**Items from a data source:**
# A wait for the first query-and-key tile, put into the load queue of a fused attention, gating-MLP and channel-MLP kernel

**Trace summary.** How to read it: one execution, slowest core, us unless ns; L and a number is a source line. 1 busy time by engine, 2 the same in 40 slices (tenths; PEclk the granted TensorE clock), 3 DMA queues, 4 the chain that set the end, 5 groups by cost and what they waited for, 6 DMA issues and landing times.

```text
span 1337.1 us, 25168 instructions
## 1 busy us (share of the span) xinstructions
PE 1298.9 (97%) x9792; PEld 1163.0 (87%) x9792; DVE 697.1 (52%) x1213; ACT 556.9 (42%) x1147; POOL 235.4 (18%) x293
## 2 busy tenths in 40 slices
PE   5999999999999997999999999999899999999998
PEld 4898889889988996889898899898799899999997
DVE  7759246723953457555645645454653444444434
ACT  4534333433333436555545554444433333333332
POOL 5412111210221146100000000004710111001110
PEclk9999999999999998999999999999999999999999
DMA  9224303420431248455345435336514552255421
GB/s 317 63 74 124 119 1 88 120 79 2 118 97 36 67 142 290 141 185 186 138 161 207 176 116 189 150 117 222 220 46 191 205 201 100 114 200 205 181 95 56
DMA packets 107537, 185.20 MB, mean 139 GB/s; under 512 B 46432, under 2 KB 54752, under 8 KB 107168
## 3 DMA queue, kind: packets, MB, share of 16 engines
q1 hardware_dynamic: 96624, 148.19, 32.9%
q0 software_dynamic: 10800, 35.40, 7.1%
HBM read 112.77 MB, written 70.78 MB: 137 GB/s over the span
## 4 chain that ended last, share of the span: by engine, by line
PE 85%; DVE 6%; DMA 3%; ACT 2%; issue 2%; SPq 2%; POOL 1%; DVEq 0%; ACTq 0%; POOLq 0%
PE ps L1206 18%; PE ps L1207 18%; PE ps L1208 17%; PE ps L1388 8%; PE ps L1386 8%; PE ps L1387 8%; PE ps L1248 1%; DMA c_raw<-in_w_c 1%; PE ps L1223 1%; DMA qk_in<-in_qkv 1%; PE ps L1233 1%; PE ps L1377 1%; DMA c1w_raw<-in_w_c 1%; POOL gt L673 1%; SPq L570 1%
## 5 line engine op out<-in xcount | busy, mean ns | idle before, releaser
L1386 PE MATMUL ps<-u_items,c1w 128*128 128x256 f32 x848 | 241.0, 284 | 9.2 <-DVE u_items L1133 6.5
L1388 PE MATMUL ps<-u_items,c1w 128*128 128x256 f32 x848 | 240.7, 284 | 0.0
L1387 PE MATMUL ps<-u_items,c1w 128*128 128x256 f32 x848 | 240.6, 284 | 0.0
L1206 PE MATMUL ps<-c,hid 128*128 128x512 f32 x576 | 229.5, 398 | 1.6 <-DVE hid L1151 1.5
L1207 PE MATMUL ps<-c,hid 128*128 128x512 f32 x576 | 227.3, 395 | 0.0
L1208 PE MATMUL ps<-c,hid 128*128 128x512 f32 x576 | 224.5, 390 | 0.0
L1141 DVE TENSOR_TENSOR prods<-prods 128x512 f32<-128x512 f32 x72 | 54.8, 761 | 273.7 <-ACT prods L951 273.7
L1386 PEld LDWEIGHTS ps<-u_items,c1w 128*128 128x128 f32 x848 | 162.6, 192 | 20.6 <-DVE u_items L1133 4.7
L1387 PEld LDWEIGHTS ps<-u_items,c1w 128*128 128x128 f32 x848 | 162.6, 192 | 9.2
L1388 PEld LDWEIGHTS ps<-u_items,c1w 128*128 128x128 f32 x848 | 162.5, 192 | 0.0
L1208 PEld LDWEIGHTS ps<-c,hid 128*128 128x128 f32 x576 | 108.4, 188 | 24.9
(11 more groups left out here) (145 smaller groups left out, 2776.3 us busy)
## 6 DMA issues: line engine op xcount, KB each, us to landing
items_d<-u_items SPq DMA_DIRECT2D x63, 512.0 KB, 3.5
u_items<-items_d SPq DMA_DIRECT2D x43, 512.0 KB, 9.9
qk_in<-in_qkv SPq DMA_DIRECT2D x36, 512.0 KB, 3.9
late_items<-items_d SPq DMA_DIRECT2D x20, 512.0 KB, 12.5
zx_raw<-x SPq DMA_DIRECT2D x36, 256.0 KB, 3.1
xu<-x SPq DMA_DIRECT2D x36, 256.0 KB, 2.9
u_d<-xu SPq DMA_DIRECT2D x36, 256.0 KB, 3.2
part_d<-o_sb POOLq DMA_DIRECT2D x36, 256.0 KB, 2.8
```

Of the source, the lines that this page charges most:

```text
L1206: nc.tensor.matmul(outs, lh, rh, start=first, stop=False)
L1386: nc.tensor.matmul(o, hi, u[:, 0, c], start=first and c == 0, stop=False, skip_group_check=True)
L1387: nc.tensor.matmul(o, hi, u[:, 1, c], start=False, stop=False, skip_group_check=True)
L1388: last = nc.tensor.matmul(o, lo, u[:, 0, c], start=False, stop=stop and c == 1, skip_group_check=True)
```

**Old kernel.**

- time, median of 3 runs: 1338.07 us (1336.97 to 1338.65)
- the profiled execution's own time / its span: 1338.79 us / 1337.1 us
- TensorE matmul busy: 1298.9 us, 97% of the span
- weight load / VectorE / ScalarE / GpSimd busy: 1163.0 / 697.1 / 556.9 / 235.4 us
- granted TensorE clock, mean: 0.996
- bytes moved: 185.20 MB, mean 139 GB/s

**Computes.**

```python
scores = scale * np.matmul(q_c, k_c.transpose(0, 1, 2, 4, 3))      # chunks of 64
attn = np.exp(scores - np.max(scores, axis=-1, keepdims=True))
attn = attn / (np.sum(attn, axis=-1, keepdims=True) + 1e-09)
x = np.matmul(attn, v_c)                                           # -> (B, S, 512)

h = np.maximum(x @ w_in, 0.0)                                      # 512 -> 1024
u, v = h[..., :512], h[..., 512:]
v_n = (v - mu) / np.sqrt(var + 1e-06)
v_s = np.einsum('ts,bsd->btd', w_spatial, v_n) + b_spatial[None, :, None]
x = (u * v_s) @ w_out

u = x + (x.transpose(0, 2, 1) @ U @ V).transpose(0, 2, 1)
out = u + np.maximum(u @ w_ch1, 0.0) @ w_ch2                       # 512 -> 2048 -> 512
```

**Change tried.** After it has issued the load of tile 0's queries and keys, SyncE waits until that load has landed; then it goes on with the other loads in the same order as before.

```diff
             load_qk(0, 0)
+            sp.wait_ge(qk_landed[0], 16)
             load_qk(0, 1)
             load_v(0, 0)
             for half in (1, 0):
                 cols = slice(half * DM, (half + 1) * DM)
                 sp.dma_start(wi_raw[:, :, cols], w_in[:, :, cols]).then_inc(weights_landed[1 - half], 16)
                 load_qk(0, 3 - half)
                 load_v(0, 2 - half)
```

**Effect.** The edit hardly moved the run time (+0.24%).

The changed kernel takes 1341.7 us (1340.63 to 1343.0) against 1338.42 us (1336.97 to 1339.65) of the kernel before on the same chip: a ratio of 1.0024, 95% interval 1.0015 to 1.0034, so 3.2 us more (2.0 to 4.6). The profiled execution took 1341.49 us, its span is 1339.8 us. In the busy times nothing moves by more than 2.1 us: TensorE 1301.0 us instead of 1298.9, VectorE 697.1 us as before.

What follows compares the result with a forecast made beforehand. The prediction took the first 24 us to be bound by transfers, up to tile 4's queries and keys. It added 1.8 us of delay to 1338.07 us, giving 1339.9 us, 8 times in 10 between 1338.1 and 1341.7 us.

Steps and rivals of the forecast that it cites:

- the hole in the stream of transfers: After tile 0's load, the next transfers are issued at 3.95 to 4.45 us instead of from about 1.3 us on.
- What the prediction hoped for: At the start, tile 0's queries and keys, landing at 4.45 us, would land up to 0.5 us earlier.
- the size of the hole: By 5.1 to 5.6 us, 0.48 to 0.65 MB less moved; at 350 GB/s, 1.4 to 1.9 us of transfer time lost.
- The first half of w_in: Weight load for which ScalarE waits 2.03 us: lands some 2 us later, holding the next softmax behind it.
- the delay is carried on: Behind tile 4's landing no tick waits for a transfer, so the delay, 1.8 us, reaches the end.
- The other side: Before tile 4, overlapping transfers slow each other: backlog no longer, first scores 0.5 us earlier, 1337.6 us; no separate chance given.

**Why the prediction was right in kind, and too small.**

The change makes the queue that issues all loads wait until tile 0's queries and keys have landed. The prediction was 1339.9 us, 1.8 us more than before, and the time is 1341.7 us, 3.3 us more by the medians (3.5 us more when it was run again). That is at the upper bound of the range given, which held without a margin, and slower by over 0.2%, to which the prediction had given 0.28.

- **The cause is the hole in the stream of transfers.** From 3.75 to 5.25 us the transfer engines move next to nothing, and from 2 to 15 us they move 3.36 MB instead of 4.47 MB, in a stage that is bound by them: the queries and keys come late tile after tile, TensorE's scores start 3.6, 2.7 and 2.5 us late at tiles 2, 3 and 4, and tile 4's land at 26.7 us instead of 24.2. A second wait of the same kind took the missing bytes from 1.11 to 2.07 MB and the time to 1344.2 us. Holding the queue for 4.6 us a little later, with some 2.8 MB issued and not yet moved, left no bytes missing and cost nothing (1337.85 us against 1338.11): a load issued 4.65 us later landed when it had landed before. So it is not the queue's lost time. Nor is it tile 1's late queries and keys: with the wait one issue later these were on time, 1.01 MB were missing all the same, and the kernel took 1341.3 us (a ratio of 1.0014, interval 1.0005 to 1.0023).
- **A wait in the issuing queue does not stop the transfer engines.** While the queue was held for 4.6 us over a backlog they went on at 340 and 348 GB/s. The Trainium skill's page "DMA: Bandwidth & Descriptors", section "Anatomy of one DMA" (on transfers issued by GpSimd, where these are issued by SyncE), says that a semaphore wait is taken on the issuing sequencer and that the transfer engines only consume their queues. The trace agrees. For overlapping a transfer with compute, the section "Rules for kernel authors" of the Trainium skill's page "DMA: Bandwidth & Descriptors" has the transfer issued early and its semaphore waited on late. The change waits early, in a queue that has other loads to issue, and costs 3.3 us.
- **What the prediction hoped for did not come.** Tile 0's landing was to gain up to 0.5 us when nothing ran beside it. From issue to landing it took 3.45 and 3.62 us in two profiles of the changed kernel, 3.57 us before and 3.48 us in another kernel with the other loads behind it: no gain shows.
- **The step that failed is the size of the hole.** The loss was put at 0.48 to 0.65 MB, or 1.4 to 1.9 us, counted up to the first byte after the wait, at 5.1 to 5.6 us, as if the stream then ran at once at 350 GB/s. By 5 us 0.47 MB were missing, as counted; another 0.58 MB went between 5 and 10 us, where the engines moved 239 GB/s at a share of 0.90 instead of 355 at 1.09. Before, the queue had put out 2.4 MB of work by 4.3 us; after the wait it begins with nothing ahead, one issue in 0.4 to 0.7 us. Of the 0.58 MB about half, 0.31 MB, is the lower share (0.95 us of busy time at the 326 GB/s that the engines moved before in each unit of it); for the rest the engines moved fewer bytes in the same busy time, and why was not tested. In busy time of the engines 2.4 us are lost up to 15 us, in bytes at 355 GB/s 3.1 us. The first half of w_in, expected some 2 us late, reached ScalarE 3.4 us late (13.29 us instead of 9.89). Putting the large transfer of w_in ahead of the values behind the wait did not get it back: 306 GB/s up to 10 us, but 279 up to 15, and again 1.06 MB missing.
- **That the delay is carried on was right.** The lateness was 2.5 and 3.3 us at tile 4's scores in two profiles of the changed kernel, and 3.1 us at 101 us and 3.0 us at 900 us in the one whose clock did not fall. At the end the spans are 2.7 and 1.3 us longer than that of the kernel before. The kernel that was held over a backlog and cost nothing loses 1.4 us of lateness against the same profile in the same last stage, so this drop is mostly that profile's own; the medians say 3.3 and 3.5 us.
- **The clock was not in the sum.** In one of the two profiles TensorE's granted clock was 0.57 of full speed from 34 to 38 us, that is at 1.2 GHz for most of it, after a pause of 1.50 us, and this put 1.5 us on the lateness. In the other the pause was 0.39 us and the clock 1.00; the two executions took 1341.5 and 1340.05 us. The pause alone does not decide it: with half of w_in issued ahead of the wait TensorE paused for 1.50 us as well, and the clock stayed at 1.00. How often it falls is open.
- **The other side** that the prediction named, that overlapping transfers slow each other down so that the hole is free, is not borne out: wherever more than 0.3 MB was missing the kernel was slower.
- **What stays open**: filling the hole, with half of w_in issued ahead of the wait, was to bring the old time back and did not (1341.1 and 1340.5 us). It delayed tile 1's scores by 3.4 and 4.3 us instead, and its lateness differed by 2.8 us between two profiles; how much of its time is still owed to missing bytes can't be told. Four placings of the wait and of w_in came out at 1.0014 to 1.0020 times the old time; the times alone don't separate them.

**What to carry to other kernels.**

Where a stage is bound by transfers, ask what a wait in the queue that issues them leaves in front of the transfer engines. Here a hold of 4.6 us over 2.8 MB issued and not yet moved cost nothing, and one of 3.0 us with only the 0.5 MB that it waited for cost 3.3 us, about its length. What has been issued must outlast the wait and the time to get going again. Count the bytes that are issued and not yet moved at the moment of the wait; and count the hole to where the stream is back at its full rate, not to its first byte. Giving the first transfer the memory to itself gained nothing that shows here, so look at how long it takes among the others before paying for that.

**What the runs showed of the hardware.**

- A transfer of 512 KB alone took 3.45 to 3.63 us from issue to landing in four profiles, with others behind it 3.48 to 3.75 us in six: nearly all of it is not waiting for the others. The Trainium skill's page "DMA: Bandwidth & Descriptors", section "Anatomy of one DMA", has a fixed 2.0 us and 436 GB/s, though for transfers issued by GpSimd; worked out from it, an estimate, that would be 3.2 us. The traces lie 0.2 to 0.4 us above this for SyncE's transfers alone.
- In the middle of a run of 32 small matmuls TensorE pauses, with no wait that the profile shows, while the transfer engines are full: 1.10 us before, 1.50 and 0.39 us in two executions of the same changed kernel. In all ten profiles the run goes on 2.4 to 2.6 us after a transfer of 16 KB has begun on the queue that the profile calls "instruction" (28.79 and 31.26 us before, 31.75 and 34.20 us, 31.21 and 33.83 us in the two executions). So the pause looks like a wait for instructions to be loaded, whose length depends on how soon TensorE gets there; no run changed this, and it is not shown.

**TASK DESCRIPTION:** Search the data for "POOLq". Copy every matching line.

**RESULT BELOW:**
PE 85%; DVE 6%; DMA 3%; ACT 2%; issue 2%; SPq 2%; POOL 1%; DVEq 0%; ACTq 0%; POOLq 0%
part_d<-o_sb POOLq DMA_DIRECT2D x36, 256.0 KB, 2.8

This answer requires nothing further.